Brief →
The word "increments" marks the lines to keep; find each one in the data and copy it.

##############################

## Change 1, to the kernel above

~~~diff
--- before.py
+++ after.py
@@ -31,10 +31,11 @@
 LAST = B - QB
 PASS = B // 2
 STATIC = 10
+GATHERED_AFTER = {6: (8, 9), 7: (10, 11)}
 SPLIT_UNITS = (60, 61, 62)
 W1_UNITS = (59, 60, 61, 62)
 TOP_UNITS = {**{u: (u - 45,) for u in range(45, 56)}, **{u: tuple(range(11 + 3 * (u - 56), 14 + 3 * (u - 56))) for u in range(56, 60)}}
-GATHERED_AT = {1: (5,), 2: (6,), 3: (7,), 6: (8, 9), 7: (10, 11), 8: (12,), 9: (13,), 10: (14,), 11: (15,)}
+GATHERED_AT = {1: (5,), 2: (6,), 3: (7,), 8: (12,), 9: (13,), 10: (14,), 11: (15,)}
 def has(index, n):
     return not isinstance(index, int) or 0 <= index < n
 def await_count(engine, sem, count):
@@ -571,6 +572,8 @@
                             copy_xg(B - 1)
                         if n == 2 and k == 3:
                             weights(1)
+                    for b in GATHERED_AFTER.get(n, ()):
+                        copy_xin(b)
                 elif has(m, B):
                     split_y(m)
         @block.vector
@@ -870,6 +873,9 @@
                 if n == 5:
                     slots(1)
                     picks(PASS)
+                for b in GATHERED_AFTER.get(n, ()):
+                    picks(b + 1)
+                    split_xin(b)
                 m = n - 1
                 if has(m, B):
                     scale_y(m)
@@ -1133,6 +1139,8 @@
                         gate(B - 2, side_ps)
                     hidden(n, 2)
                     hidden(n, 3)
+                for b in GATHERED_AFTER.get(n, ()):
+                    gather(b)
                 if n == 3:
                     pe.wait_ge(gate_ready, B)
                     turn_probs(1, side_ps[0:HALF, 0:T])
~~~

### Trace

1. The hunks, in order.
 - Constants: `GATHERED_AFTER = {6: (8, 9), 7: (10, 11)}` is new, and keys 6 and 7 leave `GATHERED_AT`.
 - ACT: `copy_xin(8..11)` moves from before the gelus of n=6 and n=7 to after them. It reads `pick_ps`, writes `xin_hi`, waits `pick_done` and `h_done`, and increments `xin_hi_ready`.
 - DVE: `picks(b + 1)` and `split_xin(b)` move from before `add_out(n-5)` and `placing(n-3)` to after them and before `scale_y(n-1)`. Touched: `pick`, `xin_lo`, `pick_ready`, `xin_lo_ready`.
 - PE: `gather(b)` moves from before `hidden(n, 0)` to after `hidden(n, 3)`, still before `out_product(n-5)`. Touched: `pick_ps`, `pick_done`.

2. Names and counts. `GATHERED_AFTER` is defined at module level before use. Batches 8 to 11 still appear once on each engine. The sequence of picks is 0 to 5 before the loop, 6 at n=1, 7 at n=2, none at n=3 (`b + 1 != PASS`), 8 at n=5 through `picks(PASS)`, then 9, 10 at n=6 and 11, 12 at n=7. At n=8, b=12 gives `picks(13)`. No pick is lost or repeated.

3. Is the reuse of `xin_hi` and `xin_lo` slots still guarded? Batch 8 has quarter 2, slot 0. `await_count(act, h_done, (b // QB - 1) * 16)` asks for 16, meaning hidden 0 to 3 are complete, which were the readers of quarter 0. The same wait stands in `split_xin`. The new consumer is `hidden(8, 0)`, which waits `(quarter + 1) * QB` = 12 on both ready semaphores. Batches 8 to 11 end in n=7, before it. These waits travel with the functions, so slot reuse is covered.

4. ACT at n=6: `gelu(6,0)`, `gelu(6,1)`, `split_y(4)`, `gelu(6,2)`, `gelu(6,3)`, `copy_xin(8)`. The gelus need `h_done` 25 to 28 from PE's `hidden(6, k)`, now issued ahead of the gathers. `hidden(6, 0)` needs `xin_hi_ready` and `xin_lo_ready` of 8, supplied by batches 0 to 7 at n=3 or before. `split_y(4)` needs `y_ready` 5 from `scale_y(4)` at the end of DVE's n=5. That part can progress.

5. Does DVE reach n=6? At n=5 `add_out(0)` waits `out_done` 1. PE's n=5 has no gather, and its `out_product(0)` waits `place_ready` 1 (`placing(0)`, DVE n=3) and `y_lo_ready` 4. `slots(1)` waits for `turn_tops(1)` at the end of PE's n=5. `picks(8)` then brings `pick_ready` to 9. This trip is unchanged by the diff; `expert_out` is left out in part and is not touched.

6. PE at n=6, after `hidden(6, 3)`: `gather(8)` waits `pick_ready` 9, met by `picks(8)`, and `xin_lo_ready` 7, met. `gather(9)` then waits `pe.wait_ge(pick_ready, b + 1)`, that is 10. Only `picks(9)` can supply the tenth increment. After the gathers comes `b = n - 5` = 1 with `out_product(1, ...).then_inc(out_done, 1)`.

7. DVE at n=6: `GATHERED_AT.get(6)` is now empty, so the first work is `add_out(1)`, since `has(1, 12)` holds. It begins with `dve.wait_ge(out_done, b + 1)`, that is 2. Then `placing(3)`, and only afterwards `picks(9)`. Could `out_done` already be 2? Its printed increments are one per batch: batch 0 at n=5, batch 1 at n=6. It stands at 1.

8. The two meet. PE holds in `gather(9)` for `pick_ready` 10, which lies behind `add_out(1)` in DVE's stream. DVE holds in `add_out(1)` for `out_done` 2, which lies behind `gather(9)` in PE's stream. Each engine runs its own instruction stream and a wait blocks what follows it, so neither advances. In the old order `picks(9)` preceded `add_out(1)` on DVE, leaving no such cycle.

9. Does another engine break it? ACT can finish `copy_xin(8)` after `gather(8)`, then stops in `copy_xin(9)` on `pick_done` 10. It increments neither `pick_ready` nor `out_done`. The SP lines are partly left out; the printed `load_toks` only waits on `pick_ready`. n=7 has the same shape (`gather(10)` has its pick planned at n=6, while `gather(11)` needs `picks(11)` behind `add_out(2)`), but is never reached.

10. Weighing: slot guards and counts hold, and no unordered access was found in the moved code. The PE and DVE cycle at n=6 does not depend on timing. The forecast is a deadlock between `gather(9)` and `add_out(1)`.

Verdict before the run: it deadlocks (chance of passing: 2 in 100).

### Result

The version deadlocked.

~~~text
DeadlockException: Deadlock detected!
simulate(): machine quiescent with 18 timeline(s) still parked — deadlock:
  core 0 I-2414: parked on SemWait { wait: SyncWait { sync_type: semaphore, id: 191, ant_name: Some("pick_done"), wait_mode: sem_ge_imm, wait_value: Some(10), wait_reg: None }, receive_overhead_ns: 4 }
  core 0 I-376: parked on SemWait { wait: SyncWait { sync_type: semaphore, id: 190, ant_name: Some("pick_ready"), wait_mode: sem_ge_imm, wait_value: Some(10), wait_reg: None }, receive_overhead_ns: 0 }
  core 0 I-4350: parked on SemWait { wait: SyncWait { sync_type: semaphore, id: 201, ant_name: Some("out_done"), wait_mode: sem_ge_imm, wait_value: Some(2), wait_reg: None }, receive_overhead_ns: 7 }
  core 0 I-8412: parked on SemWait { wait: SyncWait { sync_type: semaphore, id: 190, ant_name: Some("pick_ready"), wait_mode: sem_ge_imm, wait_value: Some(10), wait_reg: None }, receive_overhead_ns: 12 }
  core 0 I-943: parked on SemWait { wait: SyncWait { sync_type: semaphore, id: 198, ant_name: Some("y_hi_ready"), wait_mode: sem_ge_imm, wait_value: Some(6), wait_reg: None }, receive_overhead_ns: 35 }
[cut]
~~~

##############################

Task output →
 - ACT: `copy_xin(8..11)` moves from before the gelus of n=6 and n=7 to after them. It reads `pick_ps`, writes `xin_hi`, waits `pick_done` and `h_done`, and increments `xin_hi_ready`.
7. DVE at n=6: `GATHERED_AT.get(6)` is now empty, so the first work is `add_out(1)`, since `has(1, 12)` holds. It begins with `dve.wait_ge(out_done, b + 1)`, that is 2. Then `placing(3)`, and only afterwards `picks(9)`. Could `out_done` already be 2? Its printed increments are one per batch: batch 0 at n=5, batch 1 at n=6. It stands at 1.
9. Does another engine break it? ACT can finish `copy_xin(8)` after `gather(8)`, then stops in `copy_xin(9)` on `pick_done` 10. It increments neither `pick_ready` nor `out_done`. The SP lines are partly left out; the printed `load_toks` only waits on `pick_ready`. n=7 has the same shape (`gather(10)` has its pick planned at n=6, while `gather(11)` needs `picks(11)` behind `add_out(2)`), but is never reached.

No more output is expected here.